Tie the components together for your dashboard
Now that you have the 4 core components, you can begin to experiment with using different combinations of the elements in your dashboards. I’ve included screen shots of a sample dashboard to show how this idea works.
Let’s say I’m creating a dashboard for Game of Thrones. I don’t have access to HBO’s graphic designer, so I’m going to try and extrapolate what the Game of Thrones corporate identity system might be composed of. The first thing I do is go to the website: www.hbo.com/game-of-thrones/index.html. Wow, this is a very edgy design! I take a screen capture of this home page. (See Figure 1.)
I can see that the font is a sans-serif font, but I’d like to match it as closely as possible, so I decide to view the page source. (See Figure 2.)
I quickly locate the name of the CSS file. (See Figure 3.)
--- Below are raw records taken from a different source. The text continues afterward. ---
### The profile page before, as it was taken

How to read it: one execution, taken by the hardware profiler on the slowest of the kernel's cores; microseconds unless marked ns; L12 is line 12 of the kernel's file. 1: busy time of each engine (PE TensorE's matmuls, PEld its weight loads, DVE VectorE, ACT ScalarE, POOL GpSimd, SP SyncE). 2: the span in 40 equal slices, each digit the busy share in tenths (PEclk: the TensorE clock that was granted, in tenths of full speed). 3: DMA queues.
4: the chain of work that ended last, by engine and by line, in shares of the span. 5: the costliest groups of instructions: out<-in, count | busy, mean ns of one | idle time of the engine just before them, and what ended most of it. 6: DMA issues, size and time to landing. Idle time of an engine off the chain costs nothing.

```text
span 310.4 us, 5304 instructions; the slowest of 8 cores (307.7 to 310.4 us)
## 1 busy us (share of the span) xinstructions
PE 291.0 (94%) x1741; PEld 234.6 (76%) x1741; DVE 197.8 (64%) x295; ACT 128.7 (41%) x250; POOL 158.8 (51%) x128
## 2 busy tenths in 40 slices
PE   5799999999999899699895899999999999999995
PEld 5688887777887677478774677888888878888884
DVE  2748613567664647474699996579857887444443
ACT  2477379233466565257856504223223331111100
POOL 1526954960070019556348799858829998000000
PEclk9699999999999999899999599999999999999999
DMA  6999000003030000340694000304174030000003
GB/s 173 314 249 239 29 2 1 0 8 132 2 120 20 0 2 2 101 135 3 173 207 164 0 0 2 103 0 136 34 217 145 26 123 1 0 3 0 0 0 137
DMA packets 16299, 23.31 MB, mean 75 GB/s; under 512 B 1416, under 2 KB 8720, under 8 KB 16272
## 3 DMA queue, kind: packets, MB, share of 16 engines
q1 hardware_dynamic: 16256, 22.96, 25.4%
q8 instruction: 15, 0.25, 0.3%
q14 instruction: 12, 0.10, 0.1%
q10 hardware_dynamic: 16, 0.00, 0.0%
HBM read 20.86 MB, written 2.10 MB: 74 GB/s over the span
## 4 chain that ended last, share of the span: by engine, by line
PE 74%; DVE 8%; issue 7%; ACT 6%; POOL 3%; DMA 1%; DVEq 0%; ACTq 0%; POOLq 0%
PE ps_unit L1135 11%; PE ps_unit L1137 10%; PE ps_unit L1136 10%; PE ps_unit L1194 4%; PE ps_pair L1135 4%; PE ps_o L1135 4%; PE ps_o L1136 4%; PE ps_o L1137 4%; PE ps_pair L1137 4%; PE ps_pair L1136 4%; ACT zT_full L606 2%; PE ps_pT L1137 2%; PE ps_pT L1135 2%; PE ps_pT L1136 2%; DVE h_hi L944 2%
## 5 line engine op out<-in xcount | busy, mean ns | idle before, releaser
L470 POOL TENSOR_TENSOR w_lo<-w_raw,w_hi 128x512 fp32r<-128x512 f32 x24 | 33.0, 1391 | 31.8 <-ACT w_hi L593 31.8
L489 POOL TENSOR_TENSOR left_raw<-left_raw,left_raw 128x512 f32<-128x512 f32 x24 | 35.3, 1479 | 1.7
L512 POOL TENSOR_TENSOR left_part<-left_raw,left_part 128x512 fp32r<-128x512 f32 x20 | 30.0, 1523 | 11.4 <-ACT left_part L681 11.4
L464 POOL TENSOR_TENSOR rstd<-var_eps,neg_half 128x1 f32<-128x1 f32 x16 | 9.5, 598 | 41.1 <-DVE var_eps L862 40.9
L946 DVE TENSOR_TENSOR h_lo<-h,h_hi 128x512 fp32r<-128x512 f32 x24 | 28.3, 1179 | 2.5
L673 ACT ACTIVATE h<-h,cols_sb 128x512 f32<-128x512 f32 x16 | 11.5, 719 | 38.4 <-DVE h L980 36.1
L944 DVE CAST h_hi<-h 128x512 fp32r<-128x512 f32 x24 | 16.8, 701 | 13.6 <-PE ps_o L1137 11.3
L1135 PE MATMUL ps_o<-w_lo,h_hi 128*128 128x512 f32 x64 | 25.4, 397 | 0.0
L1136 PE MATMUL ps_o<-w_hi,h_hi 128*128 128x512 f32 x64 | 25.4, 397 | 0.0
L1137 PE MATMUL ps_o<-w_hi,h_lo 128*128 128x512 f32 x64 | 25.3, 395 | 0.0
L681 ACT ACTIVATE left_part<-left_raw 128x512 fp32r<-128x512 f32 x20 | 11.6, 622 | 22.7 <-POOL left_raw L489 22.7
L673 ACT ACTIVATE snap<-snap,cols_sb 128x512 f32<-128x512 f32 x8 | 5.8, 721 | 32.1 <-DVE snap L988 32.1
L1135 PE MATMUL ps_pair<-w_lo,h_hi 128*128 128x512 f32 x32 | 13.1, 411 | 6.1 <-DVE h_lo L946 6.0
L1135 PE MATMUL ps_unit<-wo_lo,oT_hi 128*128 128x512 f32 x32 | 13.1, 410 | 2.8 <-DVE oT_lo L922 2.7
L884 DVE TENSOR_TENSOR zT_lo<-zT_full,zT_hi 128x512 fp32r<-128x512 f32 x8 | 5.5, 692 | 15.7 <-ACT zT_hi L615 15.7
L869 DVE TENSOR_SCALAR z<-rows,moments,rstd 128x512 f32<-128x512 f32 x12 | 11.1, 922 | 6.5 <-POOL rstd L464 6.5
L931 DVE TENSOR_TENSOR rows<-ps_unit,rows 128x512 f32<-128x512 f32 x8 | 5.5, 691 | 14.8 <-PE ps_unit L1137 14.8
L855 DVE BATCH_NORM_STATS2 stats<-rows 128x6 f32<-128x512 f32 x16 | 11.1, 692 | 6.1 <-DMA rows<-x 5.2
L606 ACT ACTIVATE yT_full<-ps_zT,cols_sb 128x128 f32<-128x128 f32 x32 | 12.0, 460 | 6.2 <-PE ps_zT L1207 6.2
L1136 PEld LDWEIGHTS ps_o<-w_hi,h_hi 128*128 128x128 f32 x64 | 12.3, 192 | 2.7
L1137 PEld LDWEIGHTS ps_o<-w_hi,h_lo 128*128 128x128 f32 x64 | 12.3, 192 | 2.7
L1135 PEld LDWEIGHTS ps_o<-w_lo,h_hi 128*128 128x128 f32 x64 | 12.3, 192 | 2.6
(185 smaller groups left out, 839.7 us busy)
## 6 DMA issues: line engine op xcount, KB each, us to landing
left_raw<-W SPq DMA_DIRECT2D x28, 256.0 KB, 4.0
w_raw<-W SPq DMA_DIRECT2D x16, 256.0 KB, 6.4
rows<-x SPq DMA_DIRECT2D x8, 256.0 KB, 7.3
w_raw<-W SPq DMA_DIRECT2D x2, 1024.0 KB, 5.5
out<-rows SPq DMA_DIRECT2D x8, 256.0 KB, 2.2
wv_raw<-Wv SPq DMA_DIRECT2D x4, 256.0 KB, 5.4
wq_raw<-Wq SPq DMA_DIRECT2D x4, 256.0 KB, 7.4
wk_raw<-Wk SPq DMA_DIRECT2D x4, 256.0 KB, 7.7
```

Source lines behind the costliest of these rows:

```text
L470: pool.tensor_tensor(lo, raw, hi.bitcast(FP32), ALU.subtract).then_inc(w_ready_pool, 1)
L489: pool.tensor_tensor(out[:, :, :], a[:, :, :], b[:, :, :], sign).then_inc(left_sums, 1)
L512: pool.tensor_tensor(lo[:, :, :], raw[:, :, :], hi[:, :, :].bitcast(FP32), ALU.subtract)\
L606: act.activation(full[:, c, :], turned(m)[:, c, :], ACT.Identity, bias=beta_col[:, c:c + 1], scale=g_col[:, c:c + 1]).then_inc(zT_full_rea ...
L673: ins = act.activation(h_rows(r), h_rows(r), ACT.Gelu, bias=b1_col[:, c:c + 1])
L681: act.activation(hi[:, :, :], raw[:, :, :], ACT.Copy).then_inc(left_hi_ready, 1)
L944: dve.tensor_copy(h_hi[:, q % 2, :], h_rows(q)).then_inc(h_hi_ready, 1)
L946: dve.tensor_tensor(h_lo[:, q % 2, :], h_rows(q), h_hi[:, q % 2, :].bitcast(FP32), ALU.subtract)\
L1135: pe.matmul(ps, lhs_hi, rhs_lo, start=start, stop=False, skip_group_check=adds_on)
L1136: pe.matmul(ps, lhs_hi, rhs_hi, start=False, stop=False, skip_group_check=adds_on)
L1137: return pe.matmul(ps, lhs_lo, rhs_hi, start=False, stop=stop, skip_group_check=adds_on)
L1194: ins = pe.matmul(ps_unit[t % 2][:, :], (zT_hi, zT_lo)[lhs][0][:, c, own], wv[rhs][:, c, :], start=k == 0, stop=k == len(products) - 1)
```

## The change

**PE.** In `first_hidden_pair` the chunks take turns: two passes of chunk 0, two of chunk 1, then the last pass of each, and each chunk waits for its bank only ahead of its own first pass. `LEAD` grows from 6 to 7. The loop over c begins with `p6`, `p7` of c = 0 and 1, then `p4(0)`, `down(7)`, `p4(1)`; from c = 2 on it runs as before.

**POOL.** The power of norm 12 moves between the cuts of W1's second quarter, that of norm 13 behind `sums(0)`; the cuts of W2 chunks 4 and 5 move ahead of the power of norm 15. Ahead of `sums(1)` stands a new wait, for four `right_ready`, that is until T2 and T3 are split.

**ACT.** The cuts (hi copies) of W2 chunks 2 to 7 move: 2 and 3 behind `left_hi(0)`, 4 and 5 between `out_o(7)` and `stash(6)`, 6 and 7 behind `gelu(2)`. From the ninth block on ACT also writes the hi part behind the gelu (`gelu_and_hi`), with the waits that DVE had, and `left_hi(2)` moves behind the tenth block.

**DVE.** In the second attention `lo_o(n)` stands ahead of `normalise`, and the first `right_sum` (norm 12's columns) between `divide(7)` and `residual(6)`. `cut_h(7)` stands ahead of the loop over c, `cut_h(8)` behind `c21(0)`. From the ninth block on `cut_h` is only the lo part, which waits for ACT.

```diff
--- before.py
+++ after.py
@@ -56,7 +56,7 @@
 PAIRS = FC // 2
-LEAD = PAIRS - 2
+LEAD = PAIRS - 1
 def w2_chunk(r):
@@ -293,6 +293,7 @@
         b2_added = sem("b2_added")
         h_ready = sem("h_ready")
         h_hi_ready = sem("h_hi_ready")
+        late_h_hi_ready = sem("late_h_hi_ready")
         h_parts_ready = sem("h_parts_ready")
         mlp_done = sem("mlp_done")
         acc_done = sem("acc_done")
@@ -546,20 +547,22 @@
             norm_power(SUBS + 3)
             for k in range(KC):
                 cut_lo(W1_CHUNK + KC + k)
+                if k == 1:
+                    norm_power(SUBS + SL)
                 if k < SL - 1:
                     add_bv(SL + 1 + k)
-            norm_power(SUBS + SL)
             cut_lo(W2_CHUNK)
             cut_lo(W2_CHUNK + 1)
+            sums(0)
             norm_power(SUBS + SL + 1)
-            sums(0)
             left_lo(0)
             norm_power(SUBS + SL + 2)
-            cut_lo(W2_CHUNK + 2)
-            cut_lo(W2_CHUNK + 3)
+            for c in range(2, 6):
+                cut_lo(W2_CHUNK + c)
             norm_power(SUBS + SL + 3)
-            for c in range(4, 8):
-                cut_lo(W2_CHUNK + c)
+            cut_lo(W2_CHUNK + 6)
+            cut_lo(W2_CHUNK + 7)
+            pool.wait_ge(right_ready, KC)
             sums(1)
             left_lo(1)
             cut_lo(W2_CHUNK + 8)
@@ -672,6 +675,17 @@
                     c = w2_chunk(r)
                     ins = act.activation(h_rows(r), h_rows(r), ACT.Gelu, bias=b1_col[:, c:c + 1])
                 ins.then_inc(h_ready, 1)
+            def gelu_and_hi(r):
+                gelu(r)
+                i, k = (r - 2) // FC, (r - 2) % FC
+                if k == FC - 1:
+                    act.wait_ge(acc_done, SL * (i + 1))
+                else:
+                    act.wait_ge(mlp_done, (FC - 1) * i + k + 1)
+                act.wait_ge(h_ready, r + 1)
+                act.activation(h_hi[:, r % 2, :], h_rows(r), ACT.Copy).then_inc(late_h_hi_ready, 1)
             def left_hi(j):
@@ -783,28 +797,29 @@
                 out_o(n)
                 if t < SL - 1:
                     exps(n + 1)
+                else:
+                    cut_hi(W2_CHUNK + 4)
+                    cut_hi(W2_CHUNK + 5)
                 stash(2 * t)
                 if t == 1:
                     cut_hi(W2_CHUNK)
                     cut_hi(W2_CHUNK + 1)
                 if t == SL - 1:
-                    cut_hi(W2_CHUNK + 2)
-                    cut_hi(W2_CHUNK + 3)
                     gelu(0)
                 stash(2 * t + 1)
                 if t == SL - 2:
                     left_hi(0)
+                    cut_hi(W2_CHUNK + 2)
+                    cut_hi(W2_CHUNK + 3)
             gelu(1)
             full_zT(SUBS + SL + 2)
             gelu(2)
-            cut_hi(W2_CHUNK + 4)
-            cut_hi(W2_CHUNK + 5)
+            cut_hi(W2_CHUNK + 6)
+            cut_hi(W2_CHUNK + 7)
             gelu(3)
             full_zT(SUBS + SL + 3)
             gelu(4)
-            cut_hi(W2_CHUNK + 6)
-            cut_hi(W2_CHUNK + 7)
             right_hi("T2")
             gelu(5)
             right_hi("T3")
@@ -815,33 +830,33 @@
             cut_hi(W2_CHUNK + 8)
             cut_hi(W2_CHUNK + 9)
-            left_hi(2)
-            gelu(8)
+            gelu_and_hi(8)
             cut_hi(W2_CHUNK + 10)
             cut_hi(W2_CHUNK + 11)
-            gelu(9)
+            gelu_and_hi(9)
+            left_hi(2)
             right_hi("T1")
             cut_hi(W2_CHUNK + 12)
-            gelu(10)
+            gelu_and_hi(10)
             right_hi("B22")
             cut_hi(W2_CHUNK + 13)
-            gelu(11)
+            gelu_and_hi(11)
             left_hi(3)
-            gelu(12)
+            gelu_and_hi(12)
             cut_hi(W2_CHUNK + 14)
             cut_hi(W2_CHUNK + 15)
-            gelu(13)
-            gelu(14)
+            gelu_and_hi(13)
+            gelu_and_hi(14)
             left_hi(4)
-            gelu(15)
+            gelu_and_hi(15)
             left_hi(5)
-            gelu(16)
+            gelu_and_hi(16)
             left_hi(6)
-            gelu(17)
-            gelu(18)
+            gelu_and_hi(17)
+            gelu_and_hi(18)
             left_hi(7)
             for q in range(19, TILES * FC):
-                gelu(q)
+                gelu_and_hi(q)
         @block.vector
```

I open the CSS file, search for “font” and highlight all occurrences of it on the page. (See Figure 4.)
By locating “font-family” under “body” I can see that the dominant font used on the page is “Arial, Helvetica, sans-serif.” This confirms my educated guess that the font is a sans-serif font and provides me with two alternative fonts to use on my dashboard. Personally, I like the sophistication of Helvetica.
OK, so I have my font and some source imagery for colors. But there’s not a lot of color variety on the home page that I captured. So I explore the site to see if there’s more interesting imagery. The Viewer’s Guide has some handsome images. (See Figure 5.)
I take a screen capture of that page too. Next, I open both screen captures in Photoshop and use the Eye Dropper tool to isolate colors used on this site. (See Figure 6.)
I take note of the color RGB values that I’ve found:
Tan = 231, 199, 158
Black = 51, 49, 37
Gray = 164, 170, 168
Olive Green = 189, 187, 102
Burgundy = 86, 46, 44
I may not use all these colors, but at least I have the information to use if needed.
I love the map on the Viewer’s Guide page and decide to crop it to use as a page accent. (See Figure 7.)
It’s a little dark so I use Photoshop “Levels” to lighten the midtones. (See figure 8.)
Then I save it as a .png file.
The only thing missing is the Game of Thrones logo. I actually had a hard time finding it on the website so I took a copy of the one I found on Wikipedia. (See Figure 9.)
Now I can combine these elements on my dashboard to create something that looks like a Game of Thrones dashboard. (See Figure 10.)
This dashboard looks great! The changes to the look and feel are subtle enough to avoid competition with the indicators, and yet there are enough visual clues to indicate that this is definitely a Game of Thrones dashboard.